Both the Economy and the Biden Administration Face Tougher Challenges Ahead
The economic recovery remains intact through the first 100 days of the Biden administration
Tougher challenges lie ahead.
In uncertain times, your financial professional can help you stay focused on your long-term goals
As 2021 progresses, we continually monitor the recovery and the new administration’s policies and agenda. While we have said in the past that presidential administrations have some impact on the economy and markets, there are larger forces at play like global trade and monetary policy. However, presidential administrations do have some impacts so we are watching it closely for clues on what may lie ahead. So far, the new administration has benefited from the current economic cycle/post-recession recovery, which has been front-end loaded, and has seen a surge in good news on nearly all points – from key consumer metrics like sentiment and retail sales to many important business metrics. And let’s not forget the labor market is improving nearly every week. Looking ahead, however, the economy faces some headwinds as it is showing signs of transitioning from its current early cycle recovery to a mid-cycle one facing tougher year-over-year comparisons. Let’s also not forget rising inflationary pressures, China reducing its stimulus, and the potential of higher taxes, which we discuss below, may also impact this recovery.

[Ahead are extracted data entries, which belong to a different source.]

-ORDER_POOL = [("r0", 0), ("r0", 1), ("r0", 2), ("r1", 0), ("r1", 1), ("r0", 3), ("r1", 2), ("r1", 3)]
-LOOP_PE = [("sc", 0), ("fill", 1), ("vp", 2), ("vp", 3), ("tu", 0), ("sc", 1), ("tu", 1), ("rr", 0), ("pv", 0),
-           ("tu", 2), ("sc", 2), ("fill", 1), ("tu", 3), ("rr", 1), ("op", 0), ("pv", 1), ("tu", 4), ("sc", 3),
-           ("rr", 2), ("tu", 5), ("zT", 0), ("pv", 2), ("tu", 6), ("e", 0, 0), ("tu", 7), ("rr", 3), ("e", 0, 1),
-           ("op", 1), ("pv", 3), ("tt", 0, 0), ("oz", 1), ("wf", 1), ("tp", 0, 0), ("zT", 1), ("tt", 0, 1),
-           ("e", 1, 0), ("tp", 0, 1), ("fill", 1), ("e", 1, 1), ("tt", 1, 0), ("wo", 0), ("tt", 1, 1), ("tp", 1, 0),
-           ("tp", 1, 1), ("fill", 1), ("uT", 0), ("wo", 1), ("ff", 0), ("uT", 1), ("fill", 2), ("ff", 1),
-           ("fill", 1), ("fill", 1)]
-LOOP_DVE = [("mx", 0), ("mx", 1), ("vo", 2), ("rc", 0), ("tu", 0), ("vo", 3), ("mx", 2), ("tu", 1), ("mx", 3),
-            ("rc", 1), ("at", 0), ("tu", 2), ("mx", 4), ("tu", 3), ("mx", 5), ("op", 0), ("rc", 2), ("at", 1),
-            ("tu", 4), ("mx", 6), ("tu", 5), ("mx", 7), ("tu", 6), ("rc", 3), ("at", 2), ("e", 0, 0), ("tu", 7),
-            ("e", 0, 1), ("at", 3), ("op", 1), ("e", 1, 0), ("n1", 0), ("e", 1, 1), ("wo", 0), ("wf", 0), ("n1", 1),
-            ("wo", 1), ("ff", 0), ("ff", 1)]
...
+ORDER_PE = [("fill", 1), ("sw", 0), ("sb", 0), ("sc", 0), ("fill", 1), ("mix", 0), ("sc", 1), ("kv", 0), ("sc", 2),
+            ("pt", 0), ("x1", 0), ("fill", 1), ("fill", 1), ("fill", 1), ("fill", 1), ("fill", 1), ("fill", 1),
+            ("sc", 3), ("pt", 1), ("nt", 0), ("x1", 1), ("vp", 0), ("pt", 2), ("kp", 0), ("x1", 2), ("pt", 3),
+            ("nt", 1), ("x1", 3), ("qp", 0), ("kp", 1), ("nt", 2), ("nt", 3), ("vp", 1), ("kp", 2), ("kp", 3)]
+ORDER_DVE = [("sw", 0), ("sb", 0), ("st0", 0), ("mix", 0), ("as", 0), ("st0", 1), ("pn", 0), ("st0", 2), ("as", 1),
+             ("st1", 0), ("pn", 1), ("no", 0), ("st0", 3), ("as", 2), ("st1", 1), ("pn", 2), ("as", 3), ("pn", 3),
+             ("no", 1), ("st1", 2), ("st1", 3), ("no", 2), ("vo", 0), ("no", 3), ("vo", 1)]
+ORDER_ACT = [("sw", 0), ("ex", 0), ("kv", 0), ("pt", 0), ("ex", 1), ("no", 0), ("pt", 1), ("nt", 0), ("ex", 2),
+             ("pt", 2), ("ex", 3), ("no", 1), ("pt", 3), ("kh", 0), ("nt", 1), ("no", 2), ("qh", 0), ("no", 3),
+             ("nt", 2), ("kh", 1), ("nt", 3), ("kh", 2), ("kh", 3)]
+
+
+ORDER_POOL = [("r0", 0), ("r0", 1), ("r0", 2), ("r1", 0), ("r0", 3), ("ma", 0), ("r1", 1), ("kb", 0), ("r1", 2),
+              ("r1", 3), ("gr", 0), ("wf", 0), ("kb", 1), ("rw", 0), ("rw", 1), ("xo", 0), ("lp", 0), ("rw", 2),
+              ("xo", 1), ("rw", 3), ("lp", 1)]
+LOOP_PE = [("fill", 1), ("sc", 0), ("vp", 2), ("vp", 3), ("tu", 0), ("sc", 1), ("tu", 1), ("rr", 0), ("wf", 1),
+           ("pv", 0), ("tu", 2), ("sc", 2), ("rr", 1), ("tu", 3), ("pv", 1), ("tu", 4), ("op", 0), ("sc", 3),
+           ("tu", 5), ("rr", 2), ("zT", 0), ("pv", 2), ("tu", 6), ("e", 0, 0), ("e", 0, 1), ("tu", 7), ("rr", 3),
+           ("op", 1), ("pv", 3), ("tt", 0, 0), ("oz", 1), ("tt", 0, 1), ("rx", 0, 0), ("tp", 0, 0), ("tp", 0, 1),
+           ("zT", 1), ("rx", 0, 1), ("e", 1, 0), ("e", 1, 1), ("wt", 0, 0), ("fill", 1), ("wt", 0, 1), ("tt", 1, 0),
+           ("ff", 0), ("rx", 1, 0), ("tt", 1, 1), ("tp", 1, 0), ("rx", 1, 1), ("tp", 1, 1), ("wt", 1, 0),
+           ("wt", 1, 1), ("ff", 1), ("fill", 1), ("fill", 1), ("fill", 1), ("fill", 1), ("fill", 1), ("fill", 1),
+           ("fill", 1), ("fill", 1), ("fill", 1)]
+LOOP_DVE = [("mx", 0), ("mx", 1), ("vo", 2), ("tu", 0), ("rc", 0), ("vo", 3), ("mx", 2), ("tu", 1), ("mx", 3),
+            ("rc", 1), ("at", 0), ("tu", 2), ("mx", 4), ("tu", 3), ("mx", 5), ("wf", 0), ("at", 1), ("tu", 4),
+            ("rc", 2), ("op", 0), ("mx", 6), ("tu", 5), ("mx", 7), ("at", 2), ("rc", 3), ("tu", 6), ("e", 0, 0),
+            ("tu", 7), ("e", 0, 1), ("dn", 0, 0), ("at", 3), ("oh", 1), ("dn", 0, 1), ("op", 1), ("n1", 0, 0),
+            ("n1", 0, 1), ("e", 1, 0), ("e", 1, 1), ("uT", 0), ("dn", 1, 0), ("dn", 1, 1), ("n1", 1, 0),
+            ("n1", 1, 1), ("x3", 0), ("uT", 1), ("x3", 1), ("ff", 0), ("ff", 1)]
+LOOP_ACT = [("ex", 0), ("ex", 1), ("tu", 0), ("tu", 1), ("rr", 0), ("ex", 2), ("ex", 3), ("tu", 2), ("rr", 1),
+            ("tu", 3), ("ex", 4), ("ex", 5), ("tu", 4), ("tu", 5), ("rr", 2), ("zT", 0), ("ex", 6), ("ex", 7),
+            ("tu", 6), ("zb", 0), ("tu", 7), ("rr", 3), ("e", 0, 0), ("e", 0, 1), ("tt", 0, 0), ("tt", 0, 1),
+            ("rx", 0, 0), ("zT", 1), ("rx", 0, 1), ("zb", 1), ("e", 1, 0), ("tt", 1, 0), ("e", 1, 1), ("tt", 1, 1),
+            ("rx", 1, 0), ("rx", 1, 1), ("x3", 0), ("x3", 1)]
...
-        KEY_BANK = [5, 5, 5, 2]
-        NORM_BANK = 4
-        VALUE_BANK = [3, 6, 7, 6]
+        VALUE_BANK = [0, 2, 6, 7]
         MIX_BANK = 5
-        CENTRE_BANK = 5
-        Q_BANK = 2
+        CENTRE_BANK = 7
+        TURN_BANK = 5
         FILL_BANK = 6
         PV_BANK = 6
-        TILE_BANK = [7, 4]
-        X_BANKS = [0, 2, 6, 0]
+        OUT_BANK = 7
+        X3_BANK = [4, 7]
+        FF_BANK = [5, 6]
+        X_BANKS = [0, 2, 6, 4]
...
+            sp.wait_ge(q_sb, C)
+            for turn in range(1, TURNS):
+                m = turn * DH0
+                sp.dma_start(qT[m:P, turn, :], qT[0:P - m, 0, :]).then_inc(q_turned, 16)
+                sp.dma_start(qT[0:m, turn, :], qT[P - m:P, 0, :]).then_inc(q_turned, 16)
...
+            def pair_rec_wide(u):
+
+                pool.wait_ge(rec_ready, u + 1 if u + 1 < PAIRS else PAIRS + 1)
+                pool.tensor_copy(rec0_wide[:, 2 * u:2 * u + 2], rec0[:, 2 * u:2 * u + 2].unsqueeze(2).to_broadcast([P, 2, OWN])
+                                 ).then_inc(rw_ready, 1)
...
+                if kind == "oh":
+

This economic cycle that we are in now is very similar to the first 100 days of the Biden administration as they have both been front-loaded with positive news. The Biden administration also started quickly with the passing of the $1.9 trillion American Rescue Plan. Unlike most bills, this was swiftly passed in Congress with relative ease. Like the economic cycle progressing and facing a difficult road ahead, Biden’s next attempt at stimulus, the Infrastructure Bill, faces big headwinds such as a lack of bipartisan support and concerns around how to pay for it that will create challenges.
Similarly, the doses of vaccines being administered accelerated at a robust pace. By early April, more than 3 million Americans were vaccinated daily, exceeding vaccination targets. Lately, however, there has been a clear slowing of vaccinations/doses being administered that seemed to have peaked right at the time that the Johnson & Johnson vaccine was temporarily taken off the market. With concerns around blood clots, apprehension, especially among the under-65 age group, of vaccines is rising. Positively, more than half of adults in the U.S. have received at least one COVID-19 vaccine dose and more than a third of adults have been fully vaccinated. On the other hand, it is estimated that around 75% of the population will need to be vaccinated for herd immunity to take effect.

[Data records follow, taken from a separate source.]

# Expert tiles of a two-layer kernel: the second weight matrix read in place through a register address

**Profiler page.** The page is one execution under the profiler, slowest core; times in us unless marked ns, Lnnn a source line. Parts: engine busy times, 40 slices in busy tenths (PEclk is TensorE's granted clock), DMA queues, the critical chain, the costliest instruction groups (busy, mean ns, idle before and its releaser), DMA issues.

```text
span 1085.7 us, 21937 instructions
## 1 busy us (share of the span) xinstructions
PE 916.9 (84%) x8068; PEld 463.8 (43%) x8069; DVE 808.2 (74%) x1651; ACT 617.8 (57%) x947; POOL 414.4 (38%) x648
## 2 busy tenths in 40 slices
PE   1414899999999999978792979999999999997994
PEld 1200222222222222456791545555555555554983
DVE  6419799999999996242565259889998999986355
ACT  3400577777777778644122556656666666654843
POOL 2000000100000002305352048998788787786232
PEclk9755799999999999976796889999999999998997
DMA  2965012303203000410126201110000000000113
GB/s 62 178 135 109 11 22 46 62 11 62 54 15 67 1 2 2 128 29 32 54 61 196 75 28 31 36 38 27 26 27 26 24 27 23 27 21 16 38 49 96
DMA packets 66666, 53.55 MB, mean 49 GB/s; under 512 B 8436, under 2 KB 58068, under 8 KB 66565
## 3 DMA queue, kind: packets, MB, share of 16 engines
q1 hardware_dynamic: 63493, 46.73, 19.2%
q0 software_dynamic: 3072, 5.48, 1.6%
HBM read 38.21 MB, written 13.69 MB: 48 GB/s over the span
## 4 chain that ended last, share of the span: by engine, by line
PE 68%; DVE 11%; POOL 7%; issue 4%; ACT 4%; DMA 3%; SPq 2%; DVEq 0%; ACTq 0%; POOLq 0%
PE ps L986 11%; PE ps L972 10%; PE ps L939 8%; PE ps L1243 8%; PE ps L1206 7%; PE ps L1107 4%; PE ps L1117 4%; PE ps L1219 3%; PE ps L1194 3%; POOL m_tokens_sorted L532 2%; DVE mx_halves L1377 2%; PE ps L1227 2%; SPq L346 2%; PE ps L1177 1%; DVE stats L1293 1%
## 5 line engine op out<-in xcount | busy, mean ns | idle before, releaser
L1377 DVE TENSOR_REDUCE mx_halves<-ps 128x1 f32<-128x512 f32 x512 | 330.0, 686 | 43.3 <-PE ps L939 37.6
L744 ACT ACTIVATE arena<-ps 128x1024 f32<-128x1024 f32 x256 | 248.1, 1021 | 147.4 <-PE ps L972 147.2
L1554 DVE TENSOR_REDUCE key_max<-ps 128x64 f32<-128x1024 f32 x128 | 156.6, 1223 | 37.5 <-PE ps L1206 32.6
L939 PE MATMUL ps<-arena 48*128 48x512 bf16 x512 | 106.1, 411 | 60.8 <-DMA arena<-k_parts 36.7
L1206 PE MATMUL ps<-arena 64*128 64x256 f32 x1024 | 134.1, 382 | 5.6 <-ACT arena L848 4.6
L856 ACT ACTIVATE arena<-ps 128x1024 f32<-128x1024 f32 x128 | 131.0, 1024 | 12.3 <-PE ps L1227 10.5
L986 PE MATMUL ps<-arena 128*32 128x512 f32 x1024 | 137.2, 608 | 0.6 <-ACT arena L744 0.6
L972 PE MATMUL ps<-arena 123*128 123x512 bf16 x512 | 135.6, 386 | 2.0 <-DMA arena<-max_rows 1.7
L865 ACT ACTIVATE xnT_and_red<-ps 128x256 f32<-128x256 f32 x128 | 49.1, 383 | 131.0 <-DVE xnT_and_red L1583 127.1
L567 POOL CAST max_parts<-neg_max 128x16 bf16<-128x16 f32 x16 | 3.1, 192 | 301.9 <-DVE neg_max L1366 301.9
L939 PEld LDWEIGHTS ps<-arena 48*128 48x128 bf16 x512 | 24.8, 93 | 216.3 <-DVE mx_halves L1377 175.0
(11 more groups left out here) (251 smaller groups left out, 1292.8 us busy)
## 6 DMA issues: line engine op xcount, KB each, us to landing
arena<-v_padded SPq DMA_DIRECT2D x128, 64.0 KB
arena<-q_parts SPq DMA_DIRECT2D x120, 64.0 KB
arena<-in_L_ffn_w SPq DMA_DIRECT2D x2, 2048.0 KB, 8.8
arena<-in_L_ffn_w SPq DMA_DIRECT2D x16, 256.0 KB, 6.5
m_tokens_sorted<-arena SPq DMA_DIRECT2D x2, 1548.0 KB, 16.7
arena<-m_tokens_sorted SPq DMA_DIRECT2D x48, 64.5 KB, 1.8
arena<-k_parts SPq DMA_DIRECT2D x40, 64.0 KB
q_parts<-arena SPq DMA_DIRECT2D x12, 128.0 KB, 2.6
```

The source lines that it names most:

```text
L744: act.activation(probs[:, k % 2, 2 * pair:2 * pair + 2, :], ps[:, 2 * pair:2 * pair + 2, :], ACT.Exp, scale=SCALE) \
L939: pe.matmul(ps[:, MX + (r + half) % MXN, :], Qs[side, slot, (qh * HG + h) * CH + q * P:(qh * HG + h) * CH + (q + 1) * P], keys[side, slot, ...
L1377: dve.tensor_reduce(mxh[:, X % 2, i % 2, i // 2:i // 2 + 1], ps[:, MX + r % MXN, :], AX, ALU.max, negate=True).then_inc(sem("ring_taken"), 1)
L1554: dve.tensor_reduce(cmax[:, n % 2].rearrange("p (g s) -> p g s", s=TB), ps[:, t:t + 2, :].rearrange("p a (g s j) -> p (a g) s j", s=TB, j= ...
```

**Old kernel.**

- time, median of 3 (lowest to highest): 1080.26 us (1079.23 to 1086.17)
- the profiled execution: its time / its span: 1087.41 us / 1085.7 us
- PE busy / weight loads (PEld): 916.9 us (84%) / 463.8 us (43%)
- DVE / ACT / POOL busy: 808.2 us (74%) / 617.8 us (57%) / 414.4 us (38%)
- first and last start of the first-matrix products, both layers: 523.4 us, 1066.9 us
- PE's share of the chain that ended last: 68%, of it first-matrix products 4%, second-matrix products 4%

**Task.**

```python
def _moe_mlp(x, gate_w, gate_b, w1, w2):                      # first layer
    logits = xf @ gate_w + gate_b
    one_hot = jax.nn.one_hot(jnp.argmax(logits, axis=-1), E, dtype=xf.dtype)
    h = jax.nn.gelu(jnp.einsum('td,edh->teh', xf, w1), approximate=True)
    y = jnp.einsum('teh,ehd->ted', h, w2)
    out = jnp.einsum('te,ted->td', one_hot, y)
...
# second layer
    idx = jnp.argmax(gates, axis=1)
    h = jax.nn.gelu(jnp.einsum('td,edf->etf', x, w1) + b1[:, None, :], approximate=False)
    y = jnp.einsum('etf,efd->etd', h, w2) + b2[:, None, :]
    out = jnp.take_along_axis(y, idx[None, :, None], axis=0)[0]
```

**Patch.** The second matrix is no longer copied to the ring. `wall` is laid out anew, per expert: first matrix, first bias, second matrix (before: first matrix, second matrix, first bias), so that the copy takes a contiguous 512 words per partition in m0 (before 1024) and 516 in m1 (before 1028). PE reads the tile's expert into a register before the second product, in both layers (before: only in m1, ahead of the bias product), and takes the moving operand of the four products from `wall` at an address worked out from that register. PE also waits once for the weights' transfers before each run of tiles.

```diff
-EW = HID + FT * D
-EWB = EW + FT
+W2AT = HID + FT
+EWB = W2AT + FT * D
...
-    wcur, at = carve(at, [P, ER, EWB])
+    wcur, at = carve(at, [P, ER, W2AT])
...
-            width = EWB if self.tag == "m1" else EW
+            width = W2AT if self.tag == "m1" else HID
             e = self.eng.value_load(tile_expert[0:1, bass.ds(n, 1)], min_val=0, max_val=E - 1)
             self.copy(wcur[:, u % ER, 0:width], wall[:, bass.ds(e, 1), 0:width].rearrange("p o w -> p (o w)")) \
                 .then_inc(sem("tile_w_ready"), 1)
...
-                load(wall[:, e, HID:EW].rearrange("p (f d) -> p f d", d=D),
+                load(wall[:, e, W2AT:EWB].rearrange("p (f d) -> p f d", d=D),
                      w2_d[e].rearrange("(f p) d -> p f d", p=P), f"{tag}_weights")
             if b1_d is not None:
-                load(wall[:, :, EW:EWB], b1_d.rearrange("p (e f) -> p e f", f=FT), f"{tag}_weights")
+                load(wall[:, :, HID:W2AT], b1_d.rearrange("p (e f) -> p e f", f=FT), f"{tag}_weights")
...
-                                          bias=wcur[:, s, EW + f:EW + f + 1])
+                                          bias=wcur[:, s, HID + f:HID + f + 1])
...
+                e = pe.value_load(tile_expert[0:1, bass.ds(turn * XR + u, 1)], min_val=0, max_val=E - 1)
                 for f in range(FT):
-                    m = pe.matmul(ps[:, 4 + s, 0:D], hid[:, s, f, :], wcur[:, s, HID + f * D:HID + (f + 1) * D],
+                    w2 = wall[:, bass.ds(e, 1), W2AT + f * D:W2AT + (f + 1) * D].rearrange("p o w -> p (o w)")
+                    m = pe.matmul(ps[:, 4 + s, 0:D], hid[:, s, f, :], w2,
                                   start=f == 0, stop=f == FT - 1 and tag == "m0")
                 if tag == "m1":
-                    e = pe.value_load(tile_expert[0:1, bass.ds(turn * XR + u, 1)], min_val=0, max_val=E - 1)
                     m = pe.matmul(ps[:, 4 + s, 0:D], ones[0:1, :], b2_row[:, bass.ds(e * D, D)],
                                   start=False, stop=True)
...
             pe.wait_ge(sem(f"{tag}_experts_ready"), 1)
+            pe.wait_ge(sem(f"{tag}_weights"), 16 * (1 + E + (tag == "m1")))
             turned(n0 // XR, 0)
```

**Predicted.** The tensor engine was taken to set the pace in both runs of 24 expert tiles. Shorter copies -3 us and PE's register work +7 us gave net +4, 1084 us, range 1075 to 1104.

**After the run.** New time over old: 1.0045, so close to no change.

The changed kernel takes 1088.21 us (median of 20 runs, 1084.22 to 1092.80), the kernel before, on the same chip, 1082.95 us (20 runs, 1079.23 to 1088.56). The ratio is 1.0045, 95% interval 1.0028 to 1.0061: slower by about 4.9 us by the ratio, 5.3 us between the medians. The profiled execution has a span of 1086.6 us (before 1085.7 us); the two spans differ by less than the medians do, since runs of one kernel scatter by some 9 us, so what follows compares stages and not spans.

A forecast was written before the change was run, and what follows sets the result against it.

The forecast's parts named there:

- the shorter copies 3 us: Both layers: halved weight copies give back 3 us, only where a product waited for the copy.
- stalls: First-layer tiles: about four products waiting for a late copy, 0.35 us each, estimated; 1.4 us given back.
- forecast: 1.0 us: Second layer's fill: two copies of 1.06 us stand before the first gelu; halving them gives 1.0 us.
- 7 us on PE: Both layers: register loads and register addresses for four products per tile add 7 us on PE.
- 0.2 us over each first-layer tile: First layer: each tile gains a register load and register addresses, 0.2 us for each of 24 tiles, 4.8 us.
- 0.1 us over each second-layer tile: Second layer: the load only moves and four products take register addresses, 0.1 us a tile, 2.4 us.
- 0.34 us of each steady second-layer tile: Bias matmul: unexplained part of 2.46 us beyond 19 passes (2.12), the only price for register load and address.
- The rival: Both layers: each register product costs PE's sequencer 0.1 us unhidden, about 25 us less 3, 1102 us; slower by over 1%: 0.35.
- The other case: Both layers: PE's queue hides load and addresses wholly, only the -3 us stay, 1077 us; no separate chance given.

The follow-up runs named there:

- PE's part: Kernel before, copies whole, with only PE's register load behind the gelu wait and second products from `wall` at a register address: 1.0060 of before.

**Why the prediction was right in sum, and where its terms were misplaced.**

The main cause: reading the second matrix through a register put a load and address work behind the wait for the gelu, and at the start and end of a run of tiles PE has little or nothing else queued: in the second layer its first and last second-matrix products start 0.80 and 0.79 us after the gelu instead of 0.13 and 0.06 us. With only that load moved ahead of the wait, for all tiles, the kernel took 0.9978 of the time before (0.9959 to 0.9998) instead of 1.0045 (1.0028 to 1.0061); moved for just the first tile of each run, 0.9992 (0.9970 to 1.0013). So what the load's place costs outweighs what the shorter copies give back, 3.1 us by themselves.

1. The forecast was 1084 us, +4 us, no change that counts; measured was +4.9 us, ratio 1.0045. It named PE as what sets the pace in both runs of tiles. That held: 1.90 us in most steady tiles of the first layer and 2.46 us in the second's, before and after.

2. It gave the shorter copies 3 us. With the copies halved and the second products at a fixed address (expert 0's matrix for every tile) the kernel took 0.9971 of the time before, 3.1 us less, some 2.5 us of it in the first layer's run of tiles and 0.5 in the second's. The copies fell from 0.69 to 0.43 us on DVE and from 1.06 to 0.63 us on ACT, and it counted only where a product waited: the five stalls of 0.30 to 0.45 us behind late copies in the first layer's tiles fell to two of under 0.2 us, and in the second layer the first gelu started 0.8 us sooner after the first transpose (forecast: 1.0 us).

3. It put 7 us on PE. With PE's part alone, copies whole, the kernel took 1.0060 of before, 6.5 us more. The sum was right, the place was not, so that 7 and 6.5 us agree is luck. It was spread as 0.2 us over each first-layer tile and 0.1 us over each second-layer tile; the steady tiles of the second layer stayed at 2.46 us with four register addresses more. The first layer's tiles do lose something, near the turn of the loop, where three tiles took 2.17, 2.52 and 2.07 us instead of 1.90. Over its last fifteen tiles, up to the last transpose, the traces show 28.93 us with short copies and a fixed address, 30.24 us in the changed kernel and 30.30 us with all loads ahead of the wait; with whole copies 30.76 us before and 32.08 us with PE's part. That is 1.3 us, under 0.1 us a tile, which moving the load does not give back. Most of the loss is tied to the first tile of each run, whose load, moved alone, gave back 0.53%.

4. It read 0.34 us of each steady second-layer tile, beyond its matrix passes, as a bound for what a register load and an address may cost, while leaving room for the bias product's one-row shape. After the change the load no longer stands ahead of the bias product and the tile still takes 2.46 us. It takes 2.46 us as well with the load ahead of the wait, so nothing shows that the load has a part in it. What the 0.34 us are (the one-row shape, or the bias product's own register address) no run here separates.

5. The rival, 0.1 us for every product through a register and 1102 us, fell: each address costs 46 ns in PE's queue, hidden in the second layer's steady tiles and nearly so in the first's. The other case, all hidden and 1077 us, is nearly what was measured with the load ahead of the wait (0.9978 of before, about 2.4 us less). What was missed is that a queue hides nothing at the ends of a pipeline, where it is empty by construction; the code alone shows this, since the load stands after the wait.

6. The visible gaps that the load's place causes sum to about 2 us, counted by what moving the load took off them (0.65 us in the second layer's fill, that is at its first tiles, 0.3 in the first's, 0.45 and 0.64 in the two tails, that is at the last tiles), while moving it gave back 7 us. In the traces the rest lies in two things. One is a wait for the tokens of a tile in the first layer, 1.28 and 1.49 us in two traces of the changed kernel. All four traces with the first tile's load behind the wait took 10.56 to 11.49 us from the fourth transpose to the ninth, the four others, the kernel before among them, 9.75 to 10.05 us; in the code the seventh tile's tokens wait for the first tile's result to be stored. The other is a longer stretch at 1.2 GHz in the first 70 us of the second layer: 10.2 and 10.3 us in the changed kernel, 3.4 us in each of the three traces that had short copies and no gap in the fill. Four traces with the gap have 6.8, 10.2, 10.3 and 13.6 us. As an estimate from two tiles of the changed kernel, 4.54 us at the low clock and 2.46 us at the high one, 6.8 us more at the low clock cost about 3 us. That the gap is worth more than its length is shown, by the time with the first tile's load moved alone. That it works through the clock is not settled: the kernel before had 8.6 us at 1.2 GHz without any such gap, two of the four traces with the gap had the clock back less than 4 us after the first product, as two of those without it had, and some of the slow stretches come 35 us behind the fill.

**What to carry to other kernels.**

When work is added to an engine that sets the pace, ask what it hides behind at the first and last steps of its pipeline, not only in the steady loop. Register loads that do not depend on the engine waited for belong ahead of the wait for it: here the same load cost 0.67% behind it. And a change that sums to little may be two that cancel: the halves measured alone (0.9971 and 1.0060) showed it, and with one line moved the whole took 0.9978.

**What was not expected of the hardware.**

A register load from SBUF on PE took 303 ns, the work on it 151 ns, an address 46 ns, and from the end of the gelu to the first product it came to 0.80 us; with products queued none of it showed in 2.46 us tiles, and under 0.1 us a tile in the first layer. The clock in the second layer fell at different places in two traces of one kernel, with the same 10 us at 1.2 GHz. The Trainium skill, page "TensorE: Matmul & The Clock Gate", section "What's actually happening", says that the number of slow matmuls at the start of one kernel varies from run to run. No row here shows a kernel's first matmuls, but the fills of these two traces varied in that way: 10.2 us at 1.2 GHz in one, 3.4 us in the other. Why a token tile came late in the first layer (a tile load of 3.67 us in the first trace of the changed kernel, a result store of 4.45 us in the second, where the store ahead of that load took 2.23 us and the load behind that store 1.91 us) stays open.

Recently, the Biden Administration surprised the financial markets with a proposal to raise the capital gains tax rate for people that earn $1 million or more in income. However, was this really a surprise? During his campaign, he telegraphed his plans to raise taxes on the top 1% of income earners and this announcement is consistent with that message. According to the Federal Reserve, households in the top 1 percentile of income own about 45% of all U.S. corporate equities and mutual fund shares. That concentration is why a tax applied to a very narrow slice of U.S. households led to the recent abrupt market selloff. The positive market move that ensued is likely investors realizing this was not a surprise, given Biden’s campaign, and, more importantly, raising the capital gains tax rate faces a long and uncertain path through Congress. At this time, this tax change will not likely pass
in its current form for three reasons:
- this is a large increase and will likely be lowered;
- Republicans will not go along with it and even some Democrats may not be on board, though they could be persuaded if the tax change includes a removal of the SALT tax cap;
- though the economic recovery is broadening, this could hurt the delicate balance.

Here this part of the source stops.